TASK TO COMPLETE:
Repeat the listing below in full, exactly as it stands.
▼▼▼
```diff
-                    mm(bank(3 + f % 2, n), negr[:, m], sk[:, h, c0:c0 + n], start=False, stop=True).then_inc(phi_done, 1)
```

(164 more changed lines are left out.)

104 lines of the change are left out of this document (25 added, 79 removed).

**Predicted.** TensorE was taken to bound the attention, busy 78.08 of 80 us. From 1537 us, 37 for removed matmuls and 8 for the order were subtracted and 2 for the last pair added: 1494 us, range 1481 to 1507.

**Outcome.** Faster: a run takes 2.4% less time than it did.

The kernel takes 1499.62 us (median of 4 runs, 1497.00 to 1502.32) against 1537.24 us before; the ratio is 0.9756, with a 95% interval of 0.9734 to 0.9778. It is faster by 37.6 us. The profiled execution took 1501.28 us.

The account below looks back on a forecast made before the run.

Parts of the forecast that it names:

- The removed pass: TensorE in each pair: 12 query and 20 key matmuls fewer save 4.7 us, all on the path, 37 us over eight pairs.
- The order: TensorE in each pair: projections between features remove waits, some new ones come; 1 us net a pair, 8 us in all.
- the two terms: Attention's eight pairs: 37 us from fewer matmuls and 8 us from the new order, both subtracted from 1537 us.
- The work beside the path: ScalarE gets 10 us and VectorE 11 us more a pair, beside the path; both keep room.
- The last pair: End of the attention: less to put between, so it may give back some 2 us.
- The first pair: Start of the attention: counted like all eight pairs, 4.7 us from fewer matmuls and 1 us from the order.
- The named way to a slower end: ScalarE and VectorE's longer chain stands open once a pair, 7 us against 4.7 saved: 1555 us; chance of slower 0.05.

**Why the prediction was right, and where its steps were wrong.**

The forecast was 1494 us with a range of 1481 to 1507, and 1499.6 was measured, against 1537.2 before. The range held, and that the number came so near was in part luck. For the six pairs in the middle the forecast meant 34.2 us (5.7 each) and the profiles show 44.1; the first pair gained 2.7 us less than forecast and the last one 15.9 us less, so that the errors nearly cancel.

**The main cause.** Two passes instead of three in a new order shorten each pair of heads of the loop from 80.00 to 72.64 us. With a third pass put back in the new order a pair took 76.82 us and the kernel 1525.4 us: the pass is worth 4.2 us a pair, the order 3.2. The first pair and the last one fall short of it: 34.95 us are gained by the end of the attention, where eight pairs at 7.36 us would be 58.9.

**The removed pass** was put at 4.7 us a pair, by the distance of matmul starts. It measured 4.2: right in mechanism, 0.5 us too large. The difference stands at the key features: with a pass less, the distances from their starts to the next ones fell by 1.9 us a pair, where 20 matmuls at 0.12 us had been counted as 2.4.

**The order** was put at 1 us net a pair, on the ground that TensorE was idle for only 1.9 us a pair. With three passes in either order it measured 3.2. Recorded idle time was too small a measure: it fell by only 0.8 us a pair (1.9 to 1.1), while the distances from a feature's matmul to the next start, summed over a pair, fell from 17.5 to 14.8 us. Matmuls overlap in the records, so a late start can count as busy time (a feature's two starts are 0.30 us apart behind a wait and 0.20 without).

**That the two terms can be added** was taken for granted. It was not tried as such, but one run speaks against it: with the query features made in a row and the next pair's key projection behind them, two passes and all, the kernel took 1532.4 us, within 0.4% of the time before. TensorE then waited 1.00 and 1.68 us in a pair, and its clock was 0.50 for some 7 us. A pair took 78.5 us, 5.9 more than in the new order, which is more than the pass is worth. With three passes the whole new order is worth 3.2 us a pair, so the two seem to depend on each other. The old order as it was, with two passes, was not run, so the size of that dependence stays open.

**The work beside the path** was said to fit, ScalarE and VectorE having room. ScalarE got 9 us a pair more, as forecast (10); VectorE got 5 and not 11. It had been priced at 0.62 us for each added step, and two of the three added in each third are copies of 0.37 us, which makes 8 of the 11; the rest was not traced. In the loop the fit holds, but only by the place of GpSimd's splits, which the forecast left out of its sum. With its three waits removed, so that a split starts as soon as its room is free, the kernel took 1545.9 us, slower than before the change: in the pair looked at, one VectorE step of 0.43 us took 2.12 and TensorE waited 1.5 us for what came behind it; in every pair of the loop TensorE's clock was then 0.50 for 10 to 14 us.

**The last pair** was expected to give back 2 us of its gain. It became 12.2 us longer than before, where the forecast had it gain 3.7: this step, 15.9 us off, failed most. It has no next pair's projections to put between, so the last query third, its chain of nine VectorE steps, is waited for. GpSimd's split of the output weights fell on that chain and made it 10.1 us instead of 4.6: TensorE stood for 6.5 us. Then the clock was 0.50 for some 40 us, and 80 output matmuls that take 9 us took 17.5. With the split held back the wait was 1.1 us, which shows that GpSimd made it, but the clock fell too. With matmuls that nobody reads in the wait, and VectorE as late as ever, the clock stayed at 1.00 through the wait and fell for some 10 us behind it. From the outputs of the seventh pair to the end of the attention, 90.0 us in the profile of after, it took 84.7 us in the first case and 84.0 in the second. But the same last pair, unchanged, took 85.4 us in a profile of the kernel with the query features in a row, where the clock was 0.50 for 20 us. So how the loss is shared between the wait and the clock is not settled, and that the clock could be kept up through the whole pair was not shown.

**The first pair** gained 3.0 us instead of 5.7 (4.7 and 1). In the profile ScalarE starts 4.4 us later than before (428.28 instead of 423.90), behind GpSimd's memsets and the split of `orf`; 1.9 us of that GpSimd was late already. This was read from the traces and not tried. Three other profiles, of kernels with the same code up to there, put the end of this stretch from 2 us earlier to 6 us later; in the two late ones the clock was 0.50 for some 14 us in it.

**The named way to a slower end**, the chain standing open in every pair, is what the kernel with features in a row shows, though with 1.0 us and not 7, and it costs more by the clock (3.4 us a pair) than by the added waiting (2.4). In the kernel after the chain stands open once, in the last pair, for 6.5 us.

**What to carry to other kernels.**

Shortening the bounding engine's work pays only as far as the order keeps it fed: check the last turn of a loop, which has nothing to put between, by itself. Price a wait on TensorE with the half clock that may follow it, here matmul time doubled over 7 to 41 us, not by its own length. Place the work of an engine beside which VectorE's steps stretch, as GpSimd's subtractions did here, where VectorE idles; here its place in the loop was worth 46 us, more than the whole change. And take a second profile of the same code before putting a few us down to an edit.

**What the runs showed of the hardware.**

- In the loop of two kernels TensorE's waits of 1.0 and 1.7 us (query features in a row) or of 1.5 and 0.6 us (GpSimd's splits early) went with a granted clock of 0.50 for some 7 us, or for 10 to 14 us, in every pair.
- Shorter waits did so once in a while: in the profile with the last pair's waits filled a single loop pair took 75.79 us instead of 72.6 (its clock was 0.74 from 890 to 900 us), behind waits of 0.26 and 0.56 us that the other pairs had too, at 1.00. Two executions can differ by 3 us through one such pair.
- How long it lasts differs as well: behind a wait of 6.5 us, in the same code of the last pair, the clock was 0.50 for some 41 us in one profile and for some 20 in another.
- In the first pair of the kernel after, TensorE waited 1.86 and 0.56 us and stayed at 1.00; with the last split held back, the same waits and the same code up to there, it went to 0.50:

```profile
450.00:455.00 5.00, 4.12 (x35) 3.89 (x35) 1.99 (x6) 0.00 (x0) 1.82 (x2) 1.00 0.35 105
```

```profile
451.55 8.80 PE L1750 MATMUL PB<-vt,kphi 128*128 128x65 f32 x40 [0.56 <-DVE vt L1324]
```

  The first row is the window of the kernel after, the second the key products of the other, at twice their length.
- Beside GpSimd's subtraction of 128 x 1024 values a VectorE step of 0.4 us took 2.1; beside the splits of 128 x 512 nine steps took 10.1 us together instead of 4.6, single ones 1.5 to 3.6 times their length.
▲▲▲
EXERCISE SOLUTION:
```diff
-                    mm(bank(3 + f % 2, n), negr[:, m], sk[:, h, c0:c0 + n], start=False, stop=True).then_inc(phi_done, 1)
```

(164 more changed lines are left out.)

104 lines of the change are left out of this document (25 added, 79 removed).

**Predicted.** TensorE was taken to bound the attention, busy 78.08 of 80 us. From 1537 us, 37 for removed matmuls and 8 for the order were subtracted and 2 for the last pair added: 1494 us, range 1481 to 1507.

**Outcome.** Faster: a run takes 2.4% less time than it did.

The kernel takes 1499.62 us (median of 4 runs, 1497.00 to 1502.32) against 1537.24 us before; the ratio is 0.9756, with a 95% interval of 0.9734 to 0.9778. It is faster by 37.6 us. The profiled execution took 1501.28 us.

The account below looks back on a forecast made before the run.

Parts of the forecast that it names:

- The removed pass: TensorE in each pair: 12 query and 20 key matmuls fewer save 4.7 us, all on the path, 37 us over eight pairs.
- The order: TensorE in each pair: projections between features remove waits, some new ones come; 1 us net a pair, 8 us in all.
- the two terms: Attention's eight pairs: 37 us from fewer matmuls and 8 us from the new order, both subtracted from 1537 us.
- The work beside the path: ScalarE gets 10 us and VectorE 11 us more a pair, beside the path; both keep room.
- The last pair: End of the attention: less to put between, so it may give back some 2 us.
- The first pair: Start of the attention: counted like all eight pairs, 4.7 us from fewer matmuls and 1 us from the order.
- The named way to a slower end: ScalarE and VectorE's longer chain stands open once a pair, 7 us against 4.7 saved: 1555 us; chance of slower 0.05.

**Why the prediction was right, and where its steps were wrong.**

The forecast was 1494 us with a range of 1481 to 1507, and 1499.6 was measured, against 1537.2 before. The range held, and that the number came so near was in part luck. For the six pairs in the middle the forecast meant 34.2 us (5.7 each) and the profiles show 44.1; the first pair gained 2.7 us less than forecast and the last one 15.9 us less, so that the errors nearly cancel.

**The main cause.** Two passes instead of three in a new order shorten each pair of heads of the loop from 80.00 to 72.64 us. With a third pass put back in the new order a pair took 76.82 us and the kernel 1525.4 us: the pass is worth 4.2 us a pair, the order 3.2. The first pair and the last one fall short of it: 34.95 us are gained by the end of the attention, where eight pairs at 7.36 us would be 58.9.

**The removed pass** was put at 4.7 us a pair, by the distance of matmul starts. It measured 4.2: right in mechanism, 0.5 us too large. The difference stands at the key features: with a pass less, the distances from their starts to the next ones fell by 1.9 us a pair, where 20 matmuls at 0.12 us had been counted as 2.4.

**The order** was put at 1 us net a pair, on the ground that TensorE was idle for only 1.9 us a pair. With three passes in either order it measured 3.2. Recorded idle time was too small a measure: it fell by only 0.8 us a pair (1.9 to 1.1), while the distances from a feature's matmul to the next start, summed over a pair, fell from 17.5 to 14.8 us. Matmuls overlap in the records, so a late start can count as busy time (a feature's two starts are 0.30 us apart behind a wait and 0.20 without).

**That the two terms can be added** was taken for granted. It was not tried as such, but one run speaks against it: with the query features made in a row and the next pair's key projection behind them, two passes and all, the kernel took 1532.4 us, within 0.4% of the time before. TensorE then waited 1.00 and 1.68 us in a pair, and its clock was 0.50 for some 7 us. A pair took 78.5 us, 5.9 more than in the new order, which is more than the pass is worth. With three passes the whole new order is worth 3.2 us a pair, so the two seem to depend on each other. The old order as it was, with two passes, was not run, so the size of that dependence stays open.

**The work beside the path** was said to fit, ScalarE and VectorE having room. ScalarE got 9 us a pair more, as forecast (10); VectorE got 5 and not 11. It had been priced at 0.62 us for each added step, and two of the three added in each third are copies of 0.37 us, which makes 8 of the 11; the rest was not traced. In the loop the fit holds, but only by the place of GpSimd's splits, which the forecast left out of its sum. With its three waits removed, so that a split starts as soon as its room is free, the kernel took 1545.9 us, slower than before the change: in the pair looked at, one VectorE step of 0.43 us took 2.12 and TensorE waited 1.5 us for what came behind it; in every pair of the loop TensorE's clock was then 0.50 for 10 to 14 us.

**The last pair** was expected to give back 2 us of its gain. It became 12.2 us longer than before, where the forecast had it gain 3.7: this step, 15.9 us off, failed most. It has no next pair's projections to put between, so the last query third, its chain of nine VectorE steps, is waited for. GpSimd's split of the output weights fell on that chain and made it 10.1 us instead of 4.6: TensorE stood for 6.5 us. Then the clock was 0.50 for some 40 us, and 80 output matmuls that take 9 us took 17.5. With the split held back the wait was 1.1 us, which shows that GpSimd made it, but the clock fell too. With matmuls that nobody reads in the wait, and VectorE as late as ever, the clock stayed at 1.00 through the wait and fell for some 10 us behind it. From the outputs of the seventh pair to the end of the attention, 90.0 us in the profile of after, it took 84.7 us in the first case and 84.0 in the second. But the same last pair, unchanged, took 85.4 us in a profile of the kernel with the query features in a row, where the clock was 0.50 for 20 us. So how the loss is shared between the wait and the clock is not settled, and that the clock could be kept up through the whole pair was not shown.

**The first pair** gained 3.0 us instead of 5.7 (4.7 and 1). In the profile ScalarE starts 4.4 us later than before (428.28 instead of 423.90), behind GpSimd's memsets and the split of `orf`; 1.9 us of that GpSimd was late already. This was read from the traces and not tried. Three other profiles, of kernels with the same code up to there, put the end of this stretch from 2 us earlier to 6 us later; in the two late ones the clock was 0.50 for some 14 us in it.

**The named way to a slower end**, the chain standing open in every pair, is what the kernel with features in a row shows, though with 1.0 us and not 7, and it costs more by the clock (3.4 us a pair) than by the added waiting (2.4). In the kernel after the chain stands open once, in the last pair, for 6.5 us.

**What to carry to other kernels.**

Shortening the bounding engine's work pays only as far as the order keeps it fed: check the last turn of a loop, which has nothing to put between, by itself. Price a wait on TensorE with the half clock that may follow it, here matmul time doubled over 7 to 41 us, not by its own length. Place the work of an engine beside which VectorE's steps stretch, as GpSimd's subtractions did here, where VectorE idles; here its place in the loop was worth 46 us, more than the whole change. And take a second profile of the same code before putting a few us down to an edit.

**What the runs showed of the hardware.**

- In the loop of two kernels TensorE's waits of 1.0 and 1.7 us (query features in a row) or of 1.5 and 0.6 us (GpSimd's splits early) went with a granted clock of 0.50 for some 7 us, or for 10 to 14 us, in every pair.
- Shorter waits did so once in a while: in the profile with the last pair's waits filled a single loop pair took 75.79 us instead of 72.6 (its clock was 0.74 from 890 to 900 us), behind waits of 0.26 and 0.56 us that the other pairs had too, at 1.00. Two executions can differ by 3 us through one such pair.
- How long it lasts differs as well: behind a wait of 6.5 us, in the same code of the last pair, the clock was 0.50 for some 41 us in one profile and for some 20 in another.
- In the first pair of the kernel after, TensorE waited 1.86 and 0.56 us and stayed at 1.00; with the last split held back, the same waits and the same code up to there, it went to 0.50:

```profile
450.00:455.00 5.00, 4.12 (x35) 3.89 (x35) 1.99 (x6) 0.00 (x0) 1.82 (x2) 1.00 0.35 105
```

```profile
451.55 8.80 PE L1750 MATMUL PB<-vt,kphi 128*128 128x65 f32 x40 [0.56 <-DVE vt L1324]
```

  The first row is the window of the kernel after, the second the key products of the other, at twice their length.
- Beside GpSimd's subtraction of 128 x 1024 values a VectorE step of 0.4 us took 2.1; beside the splits of 128 x 512 nine steps took 10.1 us together instead of 4.6, single ones 1.5 to 3.6 times their length.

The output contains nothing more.